The major benefit to this final option is that it allows for a holistic image of the physical and digital space from the perspective of individual devices and services. Polling and managing of these myriad inputs could be managed by a central hub, a 'cloud' service, or by the device itself. The actual structure of these networks would likely be ad-hoc, self-healing, and valuing flexibility over robustness. Devices and services create an informational history for a place, person, or context. Ones interactions with an environment, and the reactions it has to the individual, become several orders of magnitude more nuanced, allowing for both simplified interactions (though more complex models), and emergent complexity in the types of outputs that become available.

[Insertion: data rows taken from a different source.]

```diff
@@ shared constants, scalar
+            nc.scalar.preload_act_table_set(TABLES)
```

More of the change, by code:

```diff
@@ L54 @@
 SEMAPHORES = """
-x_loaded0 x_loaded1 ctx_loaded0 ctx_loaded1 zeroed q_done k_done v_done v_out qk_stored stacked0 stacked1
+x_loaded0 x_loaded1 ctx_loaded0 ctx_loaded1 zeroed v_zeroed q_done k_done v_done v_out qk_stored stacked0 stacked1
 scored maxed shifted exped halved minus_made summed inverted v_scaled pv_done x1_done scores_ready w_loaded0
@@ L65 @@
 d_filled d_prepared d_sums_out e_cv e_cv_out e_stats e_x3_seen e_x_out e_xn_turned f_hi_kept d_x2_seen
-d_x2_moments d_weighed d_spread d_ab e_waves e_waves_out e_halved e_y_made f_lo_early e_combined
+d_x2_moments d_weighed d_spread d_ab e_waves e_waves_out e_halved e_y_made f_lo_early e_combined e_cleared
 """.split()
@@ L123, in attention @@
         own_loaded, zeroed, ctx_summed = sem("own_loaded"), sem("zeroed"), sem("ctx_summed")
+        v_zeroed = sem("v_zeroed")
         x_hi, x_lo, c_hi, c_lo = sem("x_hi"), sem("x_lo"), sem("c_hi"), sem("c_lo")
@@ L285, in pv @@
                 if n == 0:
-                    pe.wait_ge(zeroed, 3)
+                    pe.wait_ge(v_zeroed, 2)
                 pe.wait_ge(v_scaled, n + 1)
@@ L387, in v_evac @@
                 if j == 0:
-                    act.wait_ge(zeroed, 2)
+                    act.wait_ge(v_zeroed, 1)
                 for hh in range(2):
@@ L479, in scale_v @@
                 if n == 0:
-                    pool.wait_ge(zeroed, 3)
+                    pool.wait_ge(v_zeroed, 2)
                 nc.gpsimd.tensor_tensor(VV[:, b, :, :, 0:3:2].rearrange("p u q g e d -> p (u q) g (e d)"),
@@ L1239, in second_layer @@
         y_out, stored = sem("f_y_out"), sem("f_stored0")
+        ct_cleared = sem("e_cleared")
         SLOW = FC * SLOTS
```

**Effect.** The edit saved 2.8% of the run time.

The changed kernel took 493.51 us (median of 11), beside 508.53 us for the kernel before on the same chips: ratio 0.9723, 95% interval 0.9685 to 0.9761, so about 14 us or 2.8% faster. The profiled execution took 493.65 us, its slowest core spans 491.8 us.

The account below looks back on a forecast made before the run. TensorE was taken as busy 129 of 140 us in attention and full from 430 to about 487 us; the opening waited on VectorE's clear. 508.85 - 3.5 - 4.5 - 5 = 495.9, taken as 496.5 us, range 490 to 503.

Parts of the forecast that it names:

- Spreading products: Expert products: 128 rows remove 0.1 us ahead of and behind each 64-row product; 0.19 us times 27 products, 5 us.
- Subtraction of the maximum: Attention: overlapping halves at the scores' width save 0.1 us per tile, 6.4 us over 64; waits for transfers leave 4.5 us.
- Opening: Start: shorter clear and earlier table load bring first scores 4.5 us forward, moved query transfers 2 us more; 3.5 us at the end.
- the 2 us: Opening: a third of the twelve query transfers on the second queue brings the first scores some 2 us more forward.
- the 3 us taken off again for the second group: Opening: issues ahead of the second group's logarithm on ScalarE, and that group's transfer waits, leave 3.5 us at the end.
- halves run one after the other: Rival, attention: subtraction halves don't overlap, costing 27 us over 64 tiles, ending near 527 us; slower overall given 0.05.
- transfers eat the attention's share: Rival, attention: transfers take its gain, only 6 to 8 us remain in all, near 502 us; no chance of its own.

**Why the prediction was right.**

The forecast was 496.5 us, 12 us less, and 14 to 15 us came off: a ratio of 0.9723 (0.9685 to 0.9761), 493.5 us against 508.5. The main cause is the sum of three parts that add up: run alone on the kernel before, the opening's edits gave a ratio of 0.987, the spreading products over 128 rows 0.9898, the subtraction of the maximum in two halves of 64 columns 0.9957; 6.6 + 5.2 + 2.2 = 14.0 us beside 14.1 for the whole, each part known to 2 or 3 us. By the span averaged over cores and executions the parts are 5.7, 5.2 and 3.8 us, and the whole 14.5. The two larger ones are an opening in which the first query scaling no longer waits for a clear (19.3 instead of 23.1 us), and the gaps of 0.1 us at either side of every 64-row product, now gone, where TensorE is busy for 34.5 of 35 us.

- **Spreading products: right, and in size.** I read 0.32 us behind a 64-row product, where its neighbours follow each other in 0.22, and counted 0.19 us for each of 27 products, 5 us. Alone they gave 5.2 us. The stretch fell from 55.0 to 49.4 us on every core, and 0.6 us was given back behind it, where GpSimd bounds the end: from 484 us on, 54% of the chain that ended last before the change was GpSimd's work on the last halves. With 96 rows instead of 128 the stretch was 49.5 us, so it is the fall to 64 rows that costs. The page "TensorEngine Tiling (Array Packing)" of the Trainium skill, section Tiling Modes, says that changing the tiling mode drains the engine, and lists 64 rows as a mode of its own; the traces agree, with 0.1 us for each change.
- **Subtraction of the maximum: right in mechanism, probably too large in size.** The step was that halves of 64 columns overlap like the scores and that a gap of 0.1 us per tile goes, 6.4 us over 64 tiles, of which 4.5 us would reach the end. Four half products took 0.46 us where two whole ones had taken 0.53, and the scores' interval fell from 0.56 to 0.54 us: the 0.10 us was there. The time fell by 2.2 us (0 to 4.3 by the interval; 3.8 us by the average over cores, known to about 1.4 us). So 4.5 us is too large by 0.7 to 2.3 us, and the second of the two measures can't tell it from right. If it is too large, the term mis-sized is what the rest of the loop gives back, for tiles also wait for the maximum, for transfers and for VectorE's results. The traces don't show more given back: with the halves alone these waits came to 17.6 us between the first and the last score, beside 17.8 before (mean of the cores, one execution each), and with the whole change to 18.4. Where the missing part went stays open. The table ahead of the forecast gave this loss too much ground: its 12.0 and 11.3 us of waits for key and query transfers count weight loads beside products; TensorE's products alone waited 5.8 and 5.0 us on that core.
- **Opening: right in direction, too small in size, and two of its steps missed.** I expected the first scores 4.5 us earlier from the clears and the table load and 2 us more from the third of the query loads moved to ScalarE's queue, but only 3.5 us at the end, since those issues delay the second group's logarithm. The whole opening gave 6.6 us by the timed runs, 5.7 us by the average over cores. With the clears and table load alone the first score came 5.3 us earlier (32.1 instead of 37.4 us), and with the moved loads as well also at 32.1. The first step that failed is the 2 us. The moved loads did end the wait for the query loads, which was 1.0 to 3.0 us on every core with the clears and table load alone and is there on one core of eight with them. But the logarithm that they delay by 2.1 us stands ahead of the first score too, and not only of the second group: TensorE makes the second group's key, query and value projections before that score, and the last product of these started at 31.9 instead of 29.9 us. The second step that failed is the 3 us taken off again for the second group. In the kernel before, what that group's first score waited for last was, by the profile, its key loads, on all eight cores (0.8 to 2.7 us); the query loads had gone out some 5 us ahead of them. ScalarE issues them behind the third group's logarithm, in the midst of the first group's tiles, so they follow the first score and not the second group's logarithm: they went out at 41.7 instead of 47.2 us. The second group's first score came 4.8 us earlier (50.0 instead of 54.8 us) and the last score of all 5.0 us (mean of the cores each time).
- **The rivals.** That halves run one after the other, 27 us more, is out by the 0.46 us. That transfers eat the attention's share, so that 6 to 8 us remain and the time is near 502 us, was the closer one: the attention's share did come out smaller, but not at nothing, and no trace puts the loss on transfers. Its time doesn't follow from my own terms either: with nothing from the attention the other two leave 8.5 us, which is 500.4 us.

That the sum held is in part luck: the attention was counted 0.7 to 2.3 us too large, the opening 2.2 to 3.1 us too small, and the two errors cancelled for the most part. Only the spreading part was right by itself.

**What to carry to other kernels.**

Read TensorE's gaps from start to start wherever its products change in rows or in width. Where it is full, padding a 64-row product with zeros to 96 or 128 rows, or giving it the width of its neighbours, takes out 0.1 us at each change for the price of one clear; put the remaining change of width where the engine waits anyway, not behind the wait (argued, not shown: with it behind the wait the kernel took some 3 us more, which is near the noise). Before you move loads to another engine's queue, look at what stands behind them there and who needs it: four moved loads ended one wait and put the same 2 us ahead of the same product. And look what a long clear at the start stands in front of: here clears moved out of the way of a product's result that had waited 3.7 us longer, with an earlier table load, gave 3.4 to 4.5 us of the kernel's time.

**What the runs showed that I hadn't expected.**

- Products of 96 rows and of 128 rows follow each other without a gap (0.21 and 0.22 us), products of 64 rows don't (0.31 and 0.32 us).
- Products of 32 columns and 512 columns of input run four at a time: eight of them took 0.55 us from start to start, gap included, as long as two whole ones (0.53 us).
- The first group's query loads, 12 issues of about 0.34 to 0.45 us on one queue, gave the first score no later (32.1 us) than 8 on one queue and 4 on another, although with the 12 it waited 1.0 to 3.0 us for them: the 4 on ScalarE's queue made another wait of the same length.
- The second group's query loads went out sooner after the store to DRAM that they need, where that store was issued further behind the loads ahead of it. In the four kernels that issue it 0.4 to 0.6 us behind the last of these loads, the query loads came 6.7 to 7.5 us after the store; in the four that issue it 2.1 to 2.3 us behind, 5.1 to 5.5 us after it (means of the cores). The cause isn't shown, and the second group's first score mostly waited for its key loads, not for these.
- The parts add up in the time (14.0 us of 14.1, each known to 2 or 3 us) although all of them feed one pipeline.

We are at the brink. Our phones hold more power than highly capable desktop computers of a few years past, our services and identities are diffused across countless banks of servers, and the sensors already rife throughout our physical environment are slowly becoming aware of their next door neighbors. As the market moves and the consumer reacts, rhetoric and advertising will bring the slow recognition that a sensor in one’s underwear means the difference between 720 and 1080 in their high definition life experience. But not being there yet, there's still time to shape things. To define protocols and standards which protect and enhance personal privacy and freedom. To design and distribute devices and services which allow these borders to be explored. To research and observe the existing software and device ecosystem, looking for those shifts in behaviour or the change in vernacular which might mean an opening door. We are ambiently interactive systems in the end, and this is very much an exercise is figuring out how to build ourselves.